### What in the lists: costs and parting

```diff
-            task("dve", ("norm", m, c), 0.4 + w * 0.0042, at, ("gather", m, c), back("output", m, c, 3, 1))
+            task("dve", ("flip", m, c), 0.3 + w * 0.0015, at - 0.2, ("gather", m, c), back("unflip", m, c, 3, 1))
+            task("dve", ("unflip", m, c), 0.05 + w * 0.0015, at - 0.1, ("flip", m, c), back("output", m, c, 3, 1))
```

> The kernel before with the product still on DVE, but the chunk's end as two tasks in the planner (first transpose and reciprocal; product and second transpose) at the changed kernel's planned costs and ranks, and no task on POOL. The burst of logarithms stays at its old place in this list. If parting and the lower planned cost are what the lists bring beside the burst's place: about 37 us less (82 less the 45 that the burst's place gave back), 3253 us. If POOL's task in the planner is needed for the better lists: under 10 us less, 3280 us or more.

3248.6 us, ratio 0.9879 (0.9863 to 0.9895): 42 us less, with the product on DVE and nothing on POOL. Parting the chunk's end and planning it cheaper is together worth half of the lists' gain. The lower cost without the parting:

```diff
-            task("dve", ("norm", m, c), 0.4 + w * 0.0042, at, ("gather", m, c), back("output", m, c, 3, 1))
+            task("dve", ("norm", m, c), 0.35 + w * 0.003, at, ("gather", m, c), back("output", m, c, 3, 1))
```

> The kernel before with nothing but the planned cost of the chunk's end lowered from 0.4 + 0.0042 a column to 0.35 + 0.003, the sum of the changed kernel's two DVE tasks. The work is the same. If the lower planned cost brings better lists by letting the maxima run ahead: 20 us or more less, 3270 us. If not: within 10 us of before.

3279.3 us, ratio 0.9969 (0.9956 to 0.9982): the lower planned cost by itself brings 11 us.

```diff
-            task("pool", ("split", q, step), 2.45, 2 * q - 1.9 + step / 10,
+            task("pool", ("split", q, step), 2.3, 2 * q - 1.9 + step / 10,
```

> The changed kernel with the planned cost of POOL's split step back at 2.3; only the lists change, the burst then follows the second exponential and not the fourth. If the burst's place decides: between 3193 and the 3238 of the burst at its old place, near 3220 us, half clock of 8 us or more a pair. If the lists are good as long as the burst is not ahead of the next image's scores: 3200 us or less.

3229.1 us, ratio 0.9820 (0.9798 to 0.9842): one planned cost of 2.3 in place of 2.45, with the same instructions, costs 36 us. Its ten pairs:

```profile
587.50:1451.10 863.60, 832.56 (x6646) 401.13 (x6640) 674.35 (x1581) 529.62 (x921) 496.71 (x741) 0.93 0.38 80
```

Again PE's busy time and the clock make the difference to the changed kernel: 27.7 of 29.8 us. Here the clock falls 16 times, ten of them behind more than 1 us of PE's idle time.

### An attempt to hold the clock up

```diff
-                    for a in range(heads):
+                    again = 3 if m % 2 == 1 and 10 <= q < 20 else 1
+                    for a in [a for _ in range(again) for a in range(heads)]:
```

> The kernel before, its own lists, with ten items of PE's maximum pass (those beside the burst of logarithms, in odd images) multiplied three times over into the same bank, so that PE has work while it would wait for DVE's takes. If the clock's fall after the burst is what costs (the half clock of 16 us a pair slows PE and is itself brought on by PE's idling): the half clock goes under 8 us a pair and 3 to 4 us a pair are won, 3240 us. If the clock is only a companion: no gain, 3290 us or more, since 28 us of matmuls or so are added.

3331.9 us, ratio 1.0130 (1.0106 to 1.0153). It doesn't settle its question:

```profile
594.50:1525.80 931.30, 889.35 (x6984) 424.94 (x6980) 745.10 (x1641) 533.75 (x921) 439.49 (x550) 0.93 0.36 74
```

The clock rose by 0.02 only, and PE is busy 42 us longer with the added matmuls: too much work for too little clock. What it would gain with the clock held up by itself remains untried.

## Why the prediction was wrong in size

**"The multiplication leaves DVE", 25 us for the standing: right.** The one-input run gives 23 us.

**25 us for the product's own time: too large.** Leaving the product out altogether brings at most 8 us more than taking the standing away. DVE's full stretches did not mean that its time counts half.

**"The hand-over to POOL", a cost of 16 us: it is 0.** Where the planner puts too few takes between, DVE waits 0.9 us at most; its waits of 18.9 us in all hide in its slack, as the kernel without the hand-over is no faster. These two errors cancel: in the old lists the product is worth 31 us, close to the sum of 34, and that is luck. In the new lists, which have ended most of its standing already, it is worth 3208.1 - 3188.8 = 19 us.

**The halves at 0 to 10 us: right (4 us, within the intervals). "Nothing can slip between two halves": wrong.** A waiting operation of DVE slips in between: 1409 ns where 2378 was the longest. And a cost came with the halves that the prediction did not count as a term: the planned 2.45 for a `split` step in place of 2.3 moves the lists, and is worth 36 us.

:: Directions for this task ::
All of the data needs to be printed once more, exactly.

:: Exercise result ::
### What in the lists: costs and parting

```diff
-            task("dve", ("norm", m, c), 0.4 + w * 0.0042, at, ("gather", m, c), back("output", m, c, 3, 1))
+            task("dve", ("flip", m, c), 0.3 + w * 0.0015, at - 0.2, ("gather", m, c), back("unflip", m, c, 3, 1))
+            task("dve", ("unflip", m, c), 0.05 + w * 0.0015, at - 0.1, ("flip", m, c), back("output", m, c, 3, 1))
```

> The kernel before with the product still on DVE, but the chunk's end as two tasks in the planner (first transpose and reciprocal; product and second transpose) at the changed kernel's planned costs and ranks, and no task on POOL. The burst of logarithms stays at its old place in this list. If parting and the lower planned cost are what the lists bring beside the burst's place: about 37 us less (82 less the 45 that the burst's place gave back), 3253 us. If POOL's task in the planner is needed for the better lists: under 10 us less, 3280 us or more.

3248.6 us, ratio 0.9879 (0.9863 to 0.9895): 42 us less, with the product on DVE and nothing on POOL. Parting the chunk's end and planning it cheaper is together worth half of the lists' gain. The lower cost without the parting:

```diff
-            task("dve", ("norm", m, c), 0.4 + w * 0.0042, at, ("gather", m, c), back("output", m, c, 3, 1))
+            task("dve", ("norm", m, c), 0.35 + w * 0.003, at, ("gather", m, c), back("output", m, c, 3, 1))
```

> The kernel before with nothing but the planned cost of the chunk's end lowered from 0.4 + 0.0042 a column to 0.35 + 0.003, the sum of the changed kernel's two DVE tasks. The work is the same. If the lower planned cost brings better lists by letting the maxima run ahead: 20 us or more less, 3270 us. If not: within 10 us of before.

3279.3 us, ratio 0.9969 (0.9956 to 0.9982): the lower planned cost by itself brings 11 us.

```diff
-            task("pool", ("split", q, step), 2.45, 2 * q - 1.9 + step / 10,
+            task("pool", ("split", q, step), 2.3, 2 * q - 1.9 + step / 10,
```

> The changed kernel with the planned cost of POOL's split step back at 2.3; only the lists change, the burst then follows the second exponential and not the fourth. If the burst's place decides: between 3193 and the 3238 of the burst at its old place, near 3220 us, half clock of 8 us or more a pair. If the lists are good as long as the burst is not ahead of the next image's scores: 3200 us or less.

3229.1 us, ratio 0.9820 (0.9798 to 0.9842): one planned cost of 2.3 in place of 2.45, with the same instructions, costs 36 us. Its ten pairs:

```profile
587.50:1451.10 863.60, 832.56 (x6646) 401.13 (x6640) 674.35 (x1581) 529.62 (x921) 496.71 (x741) 0.93 0.38 80
```

Again PE's busy time and the clock make the difference to the changed kernel: 27.7 of 29.8 us. Here the clock falls 16 times, ten of them behind more than 1 us of PE's idle time.

### An attempt to hold the clock up

```diff
-                    for a in range(heads):
+                    again = 3 if m % 2 == 1 and 10 <= q < 20 else 1
+                    for a in [a for _ in range(again) for a in range(heads)]:
```

> The kernel before, its own lists, with ten items of PE's maximum pass (those beside the burst of logarithms, in odd images) multiplied three times over into the same bank, so that PE has work while it would wait for DVE's takes. If the clock's fall after the burst is what costs (the half clock of 16 us a pair slows PE and is itself brought on by PE's idling): the half clock goes under 8 us a pair and 3 to 4 us a pair are won, 3240 us. If the clock is only a companion: no gain, 3290 us or more, since 28 us of matmuls or so are added.

3331.9 us, ratio 1.0130 (1.0106 to 1.0153). It doesn't settle its question:

```profile
594.50:1525.80 931.30, 889.35 (x6984) 424.94 (x6980) 745.10 (x1641) 533.75 (x921) 439.49 (x550) 0.93 0.36 74
```

The clock rose by 0.02 only, and PE is busy 42 us longer with the added matmuls: too much work for too little clock. What it would gain with the clock held up by itself remains untried.

## Why the prediction was wrong in size

**"The multiplication leaves DVE", 25 us for the standing: right.** The one-input run gives 23 us.

**25 us for the product's own time: too large.** Leaving the product out altogether brings at most 8 us more than taking the standing away. DVE's full stretches did not mean that its time counts half.

**"The hand-over to POOL", a cost of 16 us: it is 0.** Where the planner puts too few takes between, DVE waits 0.9 us at most; its waits of 18.9 us in all hide in its slack, as the kernel without the hand-over is no faster. These two errors cancel: in the old lists the product is worth 31 us, close to the sum of 34, and that is luck. In the new lists, which have ended most of its standing already, it is worth 3208.1 - 3188.8 = 19 us.

**The halves at 0 to 10 us: right (4 us, within the intervals). "Nothing can slip between two halves": wrong.** A waiting operation of DVE slips in between: 1409 ns where 2378 was the longest. And a cost came with the halves that the prediction did not count as a term: the planned 2.45 for a `split` step in place of 2.3 moves the lists, and is worth 36 us.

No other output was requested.